Configuration Management

Industry has changed:

1990: Systems are inventoried, packaged & files transfered

2005: Unattended bare metal servers “very very” hard. 7K nodes took 5 days w/90% success

2007: unattended bare metal in under 10 minutes, fully configured in 3 minutes.

2008: Unattended server in 2 minutes, 5K servers in a week

2010: 10K nodes in under 5 minutes

* Cloud means to operations that: demand is dynamic and developers are crucial to operations.

Config management has 3 components:

  1. Provisioning (turn on the system)
  2. Configuration (get the system to a certain state)
  3. Systems Integrations (get the service to an operational state, let systems know about each other)
  4. Orchestration

* Devops has forced operations to get better at what they do.

* Config management treats infrastructure as code.
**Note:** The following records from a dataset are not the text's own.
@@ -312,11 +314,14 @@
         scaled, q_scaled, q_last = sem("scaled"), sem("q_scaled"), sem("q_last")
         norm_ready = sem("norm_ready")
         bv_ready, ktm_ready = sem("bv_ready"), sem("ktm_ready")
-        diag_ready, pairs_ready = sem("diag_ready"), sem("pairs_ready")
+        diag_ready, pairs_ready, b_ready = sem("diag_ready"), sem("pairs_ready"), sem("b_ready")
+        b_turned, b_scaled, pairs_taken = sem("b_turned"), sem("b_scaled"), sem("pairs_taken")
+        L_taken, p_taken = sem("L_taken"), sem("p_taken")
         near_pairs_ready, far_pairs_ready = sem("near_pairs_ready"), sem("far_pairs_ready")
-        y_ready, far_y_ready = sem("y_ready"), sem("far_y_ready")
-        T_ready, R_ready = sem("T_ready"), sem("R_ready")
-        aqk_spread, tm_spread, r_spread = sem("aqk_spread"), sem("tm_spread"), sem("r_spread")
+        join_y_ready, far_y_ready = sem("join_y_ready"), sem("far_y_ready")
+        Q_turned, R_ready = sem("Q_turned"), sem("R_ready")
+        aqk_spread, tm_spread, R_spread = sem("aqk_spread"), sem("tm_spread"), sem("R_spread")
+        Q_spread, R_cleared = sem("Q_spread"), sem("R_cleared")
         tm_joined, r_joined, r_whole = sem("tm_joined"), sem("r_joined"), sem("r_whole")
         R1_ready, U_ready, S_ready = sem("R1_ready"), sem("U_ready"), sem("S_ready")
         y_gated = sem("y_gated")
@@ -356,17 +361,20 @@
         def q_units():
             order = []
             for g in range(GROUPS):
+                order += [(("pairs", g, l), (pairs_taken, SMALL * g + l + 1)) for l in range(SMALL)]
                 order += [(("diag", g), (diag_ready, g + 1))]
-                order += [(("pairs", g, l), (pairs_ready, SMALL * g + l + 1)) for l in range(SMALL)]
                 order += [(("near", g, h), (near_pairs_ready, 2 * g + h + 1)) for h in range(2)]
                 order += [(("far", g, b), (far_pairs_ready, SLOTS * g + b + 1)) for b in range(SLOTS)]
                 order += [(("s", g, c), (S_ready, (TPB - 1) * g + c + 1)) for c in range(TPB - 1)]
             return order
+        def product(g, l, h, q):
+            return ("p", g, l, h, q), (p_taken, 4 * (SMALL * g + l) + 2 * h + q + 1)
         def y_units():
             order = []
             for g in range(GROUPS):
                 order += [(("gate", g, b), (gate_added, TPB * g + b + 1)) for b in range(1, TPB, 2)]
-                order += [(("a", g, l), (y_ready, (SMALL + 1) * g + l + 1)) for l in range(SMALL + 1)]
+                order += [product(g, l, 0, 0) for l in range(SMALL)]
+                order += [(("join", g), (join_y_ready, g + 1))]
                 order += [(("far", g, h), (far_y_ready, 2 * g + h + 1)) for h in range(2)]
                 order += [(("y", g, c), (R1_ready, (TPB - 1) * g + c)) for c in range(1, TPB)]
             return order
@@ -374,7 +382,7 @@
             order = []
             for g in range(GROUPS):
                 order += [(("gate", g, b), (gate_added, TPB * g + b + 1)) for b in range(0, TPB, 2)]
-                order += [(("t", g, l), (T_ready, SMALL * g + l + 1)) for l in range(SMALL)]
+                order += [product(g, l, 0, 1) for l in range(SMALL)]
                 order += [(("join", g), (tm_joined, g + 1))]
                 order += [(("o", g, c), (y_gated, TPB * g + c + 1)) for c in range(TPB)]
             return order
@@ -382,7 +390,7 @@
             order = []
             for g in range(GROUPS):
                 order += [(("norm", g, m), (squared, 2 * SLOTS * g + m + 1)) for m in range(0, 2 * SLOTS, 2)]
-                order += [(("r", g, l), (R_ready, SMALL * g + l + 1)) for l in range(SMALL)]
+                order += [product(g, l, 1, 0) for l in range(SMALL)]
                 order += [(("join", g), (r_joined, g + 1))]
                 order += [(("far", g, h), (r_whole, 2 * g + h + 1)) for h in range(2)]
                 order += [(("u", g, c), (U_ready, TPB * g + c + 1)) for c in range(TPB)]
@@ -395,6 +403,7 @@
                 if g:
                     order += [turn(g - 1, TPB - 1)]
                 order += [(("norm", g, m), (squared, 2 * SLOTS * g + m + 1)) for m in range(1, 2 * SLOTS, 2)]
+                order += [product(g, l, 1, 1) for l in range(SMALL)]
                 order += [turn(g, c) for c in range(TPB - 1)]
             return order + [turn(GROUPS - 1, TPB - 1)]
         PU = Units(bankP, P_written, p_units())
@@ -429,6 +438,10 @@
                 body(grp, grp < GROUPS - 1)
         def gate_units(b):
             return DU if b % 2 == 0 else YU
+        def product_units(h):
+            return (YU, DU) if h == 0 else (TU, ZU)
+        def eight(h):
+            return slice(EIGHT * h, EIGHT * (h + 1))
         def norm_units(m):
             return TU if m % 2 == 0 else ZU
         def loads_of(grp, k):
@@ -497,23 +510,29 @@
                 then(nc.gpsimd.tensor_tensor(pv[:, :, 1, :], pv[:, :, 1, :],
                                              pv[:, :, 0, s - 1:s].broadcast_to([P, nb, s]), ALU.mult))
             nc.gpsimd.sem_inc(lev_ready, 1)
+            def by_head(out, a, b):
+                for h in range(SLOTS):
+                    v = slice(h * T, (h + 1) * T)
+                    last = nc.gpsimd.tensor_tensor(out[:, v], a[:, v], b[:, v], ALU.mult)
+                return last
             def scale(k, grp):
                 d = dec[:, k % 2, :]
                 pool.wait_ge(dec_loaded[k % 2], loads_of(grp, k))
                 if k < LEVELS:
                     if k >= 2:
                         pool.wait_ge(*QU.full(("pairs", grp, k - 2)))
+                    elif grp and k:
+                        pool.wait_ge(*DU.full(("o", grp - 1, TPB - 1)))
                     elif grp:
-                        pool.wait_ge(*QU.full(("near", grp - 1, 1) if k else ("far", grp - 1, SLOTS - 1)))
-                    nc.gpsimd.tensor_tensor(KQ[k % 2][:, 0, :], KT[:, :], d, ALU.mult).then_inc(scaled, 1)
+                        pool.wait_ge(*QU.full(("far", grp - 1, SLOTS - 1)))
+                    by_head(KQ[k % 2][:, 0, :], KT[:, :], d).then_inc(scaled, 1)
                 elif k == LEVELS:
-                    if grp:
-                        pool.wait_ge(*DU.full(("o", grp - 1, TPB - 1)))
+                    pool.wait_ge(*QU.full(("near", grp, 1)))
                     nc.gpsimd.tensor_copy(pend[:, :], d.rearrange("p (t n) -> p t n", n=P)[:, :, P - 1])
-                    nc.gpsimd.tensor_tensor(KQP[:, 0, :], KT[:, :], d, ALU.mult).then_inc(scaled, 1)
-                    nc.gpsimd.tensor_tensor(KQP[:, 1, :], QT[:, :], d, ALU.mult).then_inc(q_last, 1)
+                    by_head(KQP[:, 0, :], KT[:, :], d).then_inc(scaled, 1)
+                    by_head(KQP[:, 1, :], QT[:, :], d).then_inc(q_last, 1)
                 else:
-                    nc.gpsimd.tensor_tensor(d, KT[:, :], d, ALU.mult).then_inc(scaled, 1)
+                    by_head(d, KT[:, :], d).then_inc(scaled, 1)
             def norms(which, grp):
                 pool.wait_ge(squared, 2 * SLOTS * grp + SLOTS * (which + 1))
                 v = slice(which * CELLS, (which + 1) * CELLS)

Using development tools, mindsets and techniques to manage operations.

* Infrastructure as code means the infrastructure is self-documenting.  Version control, process control and application control.

* In a cloudy world your prime constraint for recovery should be the time it takes to restore your application data.

* CM apps like Chef allow you to treat your infrastructure like a programming language or subroutines therein.